Accompagné de þjálfi – son fidèle serviteur, autre lui-même – et du versatile Loki, Thor parcourt les forêts de l’Est. Alors que le soir tombe, une vaste maison apparaît devant eux. L’occasion de passer une nuit au sec ne se refuse pas ; franchissant une porte monumentale, le trio pénètre dans la demeure, s’installe et ne tarde pas à plonger dans le sommeil. Au cours de la nuit, des secousses énormes se font sentir. Thor saisit son marteau. Il se réfugie avec ses compagnons dans une petite pièce… Au matin, tout redevient calme, Thor peut enfin sortir de la halle, et se trouve devant un géant endormi sous un arbre, à côté de la maison. L’Ase, fidèle à sa nature, passe sa ceinture de force et s’apprête à lever son marteau quand le géant bondit comme un ressort et se dresse : « […] pour une fois, Thor fut saisi de Stupeur et hésita à le frapper ». Or il n’est pas au bout de ses surprises. Ce qu’il pensait être une maison n’était que le gant du géant. C’est là que le trio s’était assoupi, avant d’être éveillé – et secoué – par ses ronflements. 

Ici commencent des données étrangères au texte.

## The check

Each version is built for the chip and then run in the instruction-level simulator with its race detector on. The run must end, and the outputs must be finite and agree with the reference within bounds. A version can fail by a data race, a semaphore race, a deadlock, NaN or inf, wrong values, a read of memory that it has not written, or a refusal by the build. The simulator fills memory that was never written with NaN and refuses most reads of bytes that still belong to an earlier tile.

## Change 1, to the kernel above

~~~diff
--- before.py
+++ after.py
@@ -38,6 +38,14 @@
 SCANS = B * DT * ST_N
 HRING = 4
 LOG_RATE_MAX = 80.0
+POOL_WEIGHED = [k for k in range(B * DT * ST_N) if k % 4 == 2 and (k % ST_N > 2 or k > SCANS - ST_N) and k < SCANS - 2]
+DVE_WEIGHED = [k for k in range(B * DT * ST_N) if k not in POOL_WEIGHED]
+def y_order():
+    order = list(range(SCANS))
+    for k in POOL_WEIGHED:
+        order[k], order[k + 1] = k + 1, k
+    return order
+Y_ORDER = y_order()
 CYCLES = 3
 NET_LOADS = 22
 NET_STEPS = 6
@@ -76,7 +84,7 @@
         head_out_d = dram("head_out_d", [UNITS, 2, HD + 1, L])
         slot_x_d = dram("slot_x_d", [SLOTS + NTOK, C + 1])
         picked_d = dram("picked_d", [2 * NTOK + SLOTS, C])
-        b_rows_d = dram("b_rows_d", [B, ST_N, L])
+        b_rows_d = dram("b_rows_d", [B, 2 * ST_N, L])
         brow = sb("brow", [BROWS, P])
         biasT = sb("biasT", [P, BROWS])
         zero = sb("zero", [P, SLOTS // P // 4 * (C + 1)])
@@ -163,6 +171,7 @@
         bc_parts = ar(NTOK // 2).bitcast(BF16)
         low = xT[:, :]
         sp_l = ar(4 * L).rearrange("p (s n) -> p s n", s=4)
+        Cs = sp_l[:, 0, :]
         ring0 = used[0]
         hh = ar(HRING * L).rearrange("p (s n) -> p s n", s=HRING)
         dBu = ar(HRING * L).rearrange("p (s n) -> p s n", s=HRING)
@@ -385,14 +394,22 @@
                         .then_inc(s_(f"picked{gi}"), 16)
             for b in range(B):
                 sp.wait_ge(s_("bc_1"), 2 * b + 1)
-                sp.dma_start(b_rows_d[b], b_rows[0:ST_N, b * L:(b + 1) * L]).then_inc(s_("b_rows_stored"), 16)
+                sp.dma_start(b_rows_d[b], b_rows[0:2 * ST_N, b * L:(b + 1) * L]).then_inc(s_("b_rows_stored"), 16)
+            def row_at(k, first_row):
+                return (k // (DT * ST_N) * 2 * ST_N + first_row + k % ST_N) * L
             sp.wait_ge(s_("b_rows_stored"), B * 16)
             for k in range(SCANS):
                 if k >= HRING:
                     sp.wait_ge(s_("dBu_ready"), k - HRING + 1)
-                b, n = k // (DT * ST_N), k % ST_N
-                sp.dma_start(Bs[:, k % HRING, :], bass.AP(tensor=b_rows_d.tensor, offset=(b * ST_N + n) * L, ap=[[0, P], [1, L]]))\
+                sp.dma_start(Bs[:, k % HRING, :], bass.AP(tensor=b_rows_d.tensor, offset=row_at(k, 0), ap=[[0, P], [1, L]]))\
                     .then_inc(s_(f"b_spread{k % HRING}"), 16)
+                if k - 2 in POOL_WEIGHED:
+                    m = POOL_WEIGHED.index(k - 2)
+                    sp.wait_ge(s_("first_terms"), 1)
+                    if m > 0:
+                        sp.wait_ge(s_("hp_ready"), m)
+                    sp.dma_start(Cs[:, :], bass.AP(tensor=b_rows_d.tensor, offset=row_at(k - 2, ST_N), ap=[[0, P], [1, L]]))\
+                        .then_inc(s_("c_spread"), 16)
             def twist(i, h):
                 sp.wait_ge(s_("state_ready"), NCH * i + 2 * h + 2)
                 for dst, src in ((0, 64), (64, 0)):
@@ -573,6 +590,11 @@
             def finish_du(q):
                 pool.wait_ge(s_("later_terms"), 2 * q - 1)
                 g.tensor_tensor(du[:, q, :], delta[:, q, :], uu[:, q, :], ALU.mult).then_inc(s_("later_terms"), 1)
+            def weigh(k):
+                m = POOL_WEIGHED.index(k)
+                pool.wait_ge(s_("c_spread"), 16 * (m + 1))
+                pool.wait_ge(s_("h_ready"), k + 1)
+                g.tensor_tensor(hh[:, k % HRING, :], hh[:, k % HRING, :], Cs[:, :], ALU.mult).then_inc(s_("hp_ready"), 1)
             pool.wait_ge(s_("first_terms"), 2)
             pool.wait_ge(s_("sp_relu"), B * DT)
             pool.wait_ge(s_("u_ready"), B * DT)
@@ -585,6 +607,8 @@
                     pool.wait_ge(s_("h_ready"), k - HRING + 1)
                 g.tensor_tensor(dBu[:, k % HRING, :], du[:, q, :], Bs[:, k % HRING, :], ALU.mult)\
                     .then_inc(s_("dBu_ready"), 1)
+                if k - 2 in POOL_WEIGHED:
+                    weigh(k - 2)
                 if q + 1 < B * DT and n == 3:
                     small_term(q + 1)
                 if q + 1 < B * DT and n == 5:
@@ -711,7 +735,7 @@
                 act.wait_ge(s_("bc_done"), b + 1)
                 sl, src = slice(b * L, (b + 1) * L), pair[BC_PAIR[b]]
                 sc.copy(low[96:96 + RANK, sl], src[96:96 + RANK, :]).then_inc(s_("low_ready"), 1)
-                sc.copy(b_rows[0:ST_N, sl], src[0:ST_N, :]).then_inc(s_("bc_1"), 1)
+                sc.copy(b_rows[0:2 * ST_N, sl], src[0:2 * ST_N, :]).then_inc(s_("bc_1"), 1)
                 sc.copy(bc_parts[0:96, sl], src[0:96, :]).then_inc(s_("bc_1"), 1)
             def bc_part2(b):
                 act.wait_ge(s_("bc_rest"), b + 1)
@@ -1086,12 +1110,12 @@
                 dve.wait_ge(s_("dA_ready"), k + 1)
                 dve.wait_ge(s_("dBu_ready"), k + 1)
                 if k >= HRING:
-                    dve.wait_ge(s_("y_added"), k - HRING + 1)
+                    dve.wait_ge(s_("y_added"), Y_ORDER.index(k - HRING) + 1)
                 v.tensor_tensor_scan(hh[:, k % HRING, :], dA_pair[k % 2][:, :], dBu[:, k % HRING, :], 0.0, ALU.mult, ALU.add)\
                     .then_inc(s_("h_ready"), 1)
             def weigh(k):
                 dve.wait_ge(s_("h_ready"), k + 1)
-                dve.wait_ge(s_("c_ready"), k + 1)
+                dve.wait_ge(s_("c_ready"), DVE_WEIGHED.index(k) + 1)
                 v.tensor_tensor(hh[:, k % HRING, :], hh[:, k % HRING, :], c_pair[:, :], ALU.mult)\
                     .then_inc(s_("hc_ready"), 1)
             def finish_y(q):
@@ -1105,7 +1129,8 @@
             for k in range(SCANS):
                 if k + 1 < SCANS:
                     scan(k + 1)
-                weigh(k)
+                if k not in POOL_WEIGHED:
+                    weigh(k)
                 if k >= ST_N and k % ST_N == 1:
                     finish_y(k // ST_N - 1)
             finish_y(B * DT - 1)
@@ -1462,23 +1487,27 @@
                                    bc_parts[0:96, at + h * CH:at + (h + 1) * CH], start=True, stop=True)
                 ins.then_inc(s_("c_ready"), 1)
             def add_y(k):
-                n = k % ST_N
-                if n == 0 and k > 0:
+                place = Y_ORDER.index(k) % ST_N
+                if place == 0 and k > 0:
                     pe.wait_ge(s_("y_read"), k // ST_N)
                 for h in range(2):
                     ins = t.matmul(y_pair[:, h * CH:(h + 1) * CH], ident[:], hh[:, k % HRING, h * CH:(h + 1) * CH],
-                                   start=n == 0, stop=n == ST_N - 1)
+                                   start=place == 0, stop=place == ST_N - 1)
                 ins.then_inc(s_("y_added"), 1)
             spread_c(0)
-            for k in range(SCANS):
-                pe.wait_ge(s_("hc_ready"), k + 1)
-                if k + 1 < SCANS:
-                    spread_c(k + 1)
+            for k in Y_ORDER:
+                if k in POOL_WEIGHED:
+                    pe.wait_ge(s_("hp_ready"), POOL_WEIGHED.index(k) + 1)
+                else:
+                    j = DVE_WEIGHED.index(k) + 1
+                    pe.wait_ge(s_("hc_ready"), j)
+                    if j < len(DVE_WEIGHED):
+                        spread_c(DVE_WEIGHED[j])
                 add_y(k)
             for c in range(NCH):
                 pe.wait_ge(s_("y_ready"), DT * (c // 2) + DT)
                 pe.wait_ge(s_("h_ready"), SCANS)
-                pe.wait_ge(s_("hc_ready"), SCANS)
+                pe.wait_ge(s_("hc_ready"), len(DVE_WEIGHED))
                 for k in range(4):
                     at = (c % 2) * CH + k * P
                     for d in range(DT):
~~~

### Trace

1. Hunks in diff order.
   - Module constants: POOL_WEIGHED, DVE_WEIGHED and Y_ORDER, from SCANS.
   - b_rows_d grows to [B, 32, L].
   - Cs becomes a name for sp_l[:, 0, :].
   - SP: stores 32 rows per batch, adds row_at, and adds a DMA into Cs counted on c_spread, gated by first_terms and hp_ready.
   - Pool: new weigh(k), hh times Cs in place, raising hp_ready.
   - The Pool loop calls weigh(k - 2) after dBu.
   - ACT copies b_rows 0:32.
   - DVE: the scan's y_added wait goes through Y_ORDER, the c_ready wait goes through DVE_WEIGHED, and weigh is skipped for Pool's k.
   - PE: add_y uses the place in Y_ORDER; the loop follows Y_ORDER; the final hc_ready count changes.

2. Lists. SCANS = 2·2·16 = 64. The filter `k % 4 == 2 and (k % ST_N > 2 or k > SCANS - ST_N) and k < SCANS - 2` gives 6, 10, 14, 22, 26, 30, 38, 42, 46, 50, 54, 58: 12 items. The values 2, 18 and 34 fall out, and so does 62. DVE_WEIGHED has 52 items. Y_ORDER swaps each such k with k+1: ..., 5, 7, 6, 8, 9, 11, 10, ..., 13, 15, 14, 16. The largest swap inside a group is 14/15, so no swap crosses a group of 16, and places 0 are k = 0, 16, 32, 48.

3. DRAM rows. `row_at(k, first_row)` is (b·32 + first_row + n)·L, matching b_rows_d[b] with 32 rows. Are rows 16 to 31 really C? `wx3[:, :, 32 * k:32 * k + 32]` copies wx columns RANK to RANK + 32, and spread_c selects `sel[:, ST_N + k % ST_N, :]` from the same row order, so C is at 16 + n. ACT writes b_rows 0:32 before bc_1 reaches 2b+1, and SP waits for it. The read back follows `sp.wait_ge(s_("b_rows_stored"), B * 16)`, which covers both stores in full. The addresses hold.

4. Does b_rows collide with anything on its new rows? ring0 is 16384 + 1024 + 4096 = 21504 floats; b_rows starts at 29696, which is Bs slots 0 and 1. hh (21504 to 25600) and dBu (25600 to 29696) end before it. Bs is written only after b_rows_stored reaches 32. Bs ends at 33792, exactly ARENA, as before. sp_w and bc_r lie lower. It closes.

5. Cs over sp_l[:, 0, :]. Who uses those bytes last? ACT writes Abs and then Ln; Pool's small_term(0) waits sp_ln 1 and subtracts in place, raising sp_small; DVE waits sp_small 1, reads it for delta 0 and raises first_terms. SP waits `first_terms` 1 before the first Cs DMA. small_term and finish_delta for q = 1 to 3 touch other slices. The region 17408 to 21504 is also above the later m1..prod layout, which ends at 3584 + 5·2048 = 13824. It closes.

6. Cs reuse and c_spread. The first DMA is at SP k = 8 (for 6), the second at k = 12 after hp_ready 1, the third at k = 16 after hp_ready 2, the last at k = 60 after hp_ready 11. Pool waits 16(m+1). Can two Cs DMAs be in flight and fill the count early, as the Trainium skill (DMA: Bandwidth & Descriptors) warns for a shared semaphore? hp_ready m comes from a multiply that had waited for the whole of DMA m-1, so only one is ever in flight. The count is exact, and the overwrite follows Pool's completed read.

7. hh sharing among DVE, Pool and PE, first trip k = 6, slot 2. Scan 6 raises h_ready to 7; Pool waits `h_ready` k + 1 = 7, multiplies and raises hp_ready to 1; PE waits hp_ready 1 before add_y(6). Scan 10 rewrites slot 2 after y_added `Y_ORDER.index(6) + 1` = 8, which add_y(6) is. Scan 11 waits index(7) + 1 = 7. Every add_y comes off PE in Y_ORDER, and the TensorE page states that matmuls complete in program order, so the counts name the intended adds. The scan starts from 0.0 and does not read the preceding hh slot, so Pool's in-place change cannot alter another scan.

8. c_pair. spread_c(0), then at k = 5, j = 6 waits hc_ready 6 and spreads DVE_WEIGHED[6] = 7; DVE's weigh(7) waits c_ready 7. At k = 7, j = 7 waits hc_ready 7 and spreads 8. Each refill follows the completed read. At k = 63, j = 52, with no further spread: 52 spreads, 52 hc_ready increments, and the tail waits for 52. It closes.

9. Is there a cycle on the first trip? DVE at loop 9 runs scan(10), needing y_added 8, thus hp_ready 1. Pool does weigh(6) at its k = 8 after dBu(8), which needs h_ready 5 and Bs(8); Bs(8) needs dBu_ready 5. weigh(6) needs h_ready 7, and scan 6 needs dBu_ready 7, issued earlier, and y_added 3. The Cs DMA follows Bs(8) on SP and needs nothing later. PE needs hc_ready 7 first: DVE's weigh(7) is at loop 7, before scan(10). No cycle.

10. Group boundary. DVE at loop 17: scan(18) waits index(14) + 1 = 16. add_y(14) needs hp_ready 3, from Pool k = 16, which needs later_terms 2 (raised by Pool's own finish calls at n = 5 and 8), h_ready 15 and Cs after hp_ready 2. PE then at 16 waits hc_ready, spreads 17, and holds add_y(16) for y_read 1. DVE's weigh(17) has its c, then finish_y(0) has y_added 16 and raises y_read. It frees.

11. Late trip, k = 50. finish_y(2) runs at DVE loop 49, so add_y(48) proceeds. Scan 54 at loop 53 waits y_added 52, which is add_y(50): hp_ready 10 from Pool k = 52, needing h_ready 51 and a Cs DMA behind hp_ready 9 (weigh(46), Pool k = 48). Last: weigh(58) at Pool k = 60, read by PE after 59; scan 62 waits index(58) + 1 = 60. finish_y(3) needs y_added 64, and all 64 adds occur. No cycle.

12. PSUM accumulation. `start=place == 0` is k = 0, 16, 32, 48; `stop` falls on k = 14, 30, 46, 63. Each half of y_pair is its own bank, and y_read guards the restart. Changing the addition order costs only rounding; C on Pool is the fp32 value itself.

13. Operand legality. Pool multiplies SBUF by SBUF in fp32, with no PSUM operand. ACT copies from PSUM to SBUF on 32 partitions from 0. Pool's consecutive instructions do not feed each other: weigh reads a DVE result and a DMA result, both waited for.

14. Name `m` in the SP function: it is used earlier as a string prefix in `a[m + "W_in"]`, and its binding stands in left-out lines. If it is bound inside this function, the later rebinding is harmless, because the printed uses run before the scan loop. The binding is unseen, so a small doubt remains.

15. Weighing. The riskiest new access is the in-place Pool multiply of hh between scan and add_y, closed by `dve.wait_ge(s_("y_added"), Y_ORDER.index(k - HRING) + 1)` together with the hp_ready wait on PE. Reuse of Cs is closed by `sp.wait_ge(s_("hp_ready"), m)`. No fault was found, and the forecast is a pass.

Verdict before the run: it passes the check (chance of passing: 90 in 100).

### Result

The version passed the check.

Après leur avoir proposé de faire route ensemble, le géant, qui dit s’appeler Skrymir (« Colossal », ou peut-être « Vantard »), laisse les dieux disposer de son sac pour y mettre leurs provisions, et les contraint à marcher à grands pas jusqu’au soir. Le géant s’allonge alors sous un chêne et s’endort. Thor prend le sac, mais il ne parvient pas à en dénouer les cordons et, fou de rage, frappe Skrýmir à la tête à trois reprises avec son marteau. À chaque coup, le géant se réveille : il demande d’abord si une feuille lui est tombée sur la tête, puis s’il s’agit d’un gland. La troisième fois, Thor utilise toute sa force d’Ase : il « brandit le marteau de toutes ses forces et lui asséna un coup sur la tempe qui lui faisait face : le marteau s’y enfonça jusqu’au manche ». Mais c’est peine perdue, car Skrýmir demande alors si quelques brindilles lui sont tombées dessus. 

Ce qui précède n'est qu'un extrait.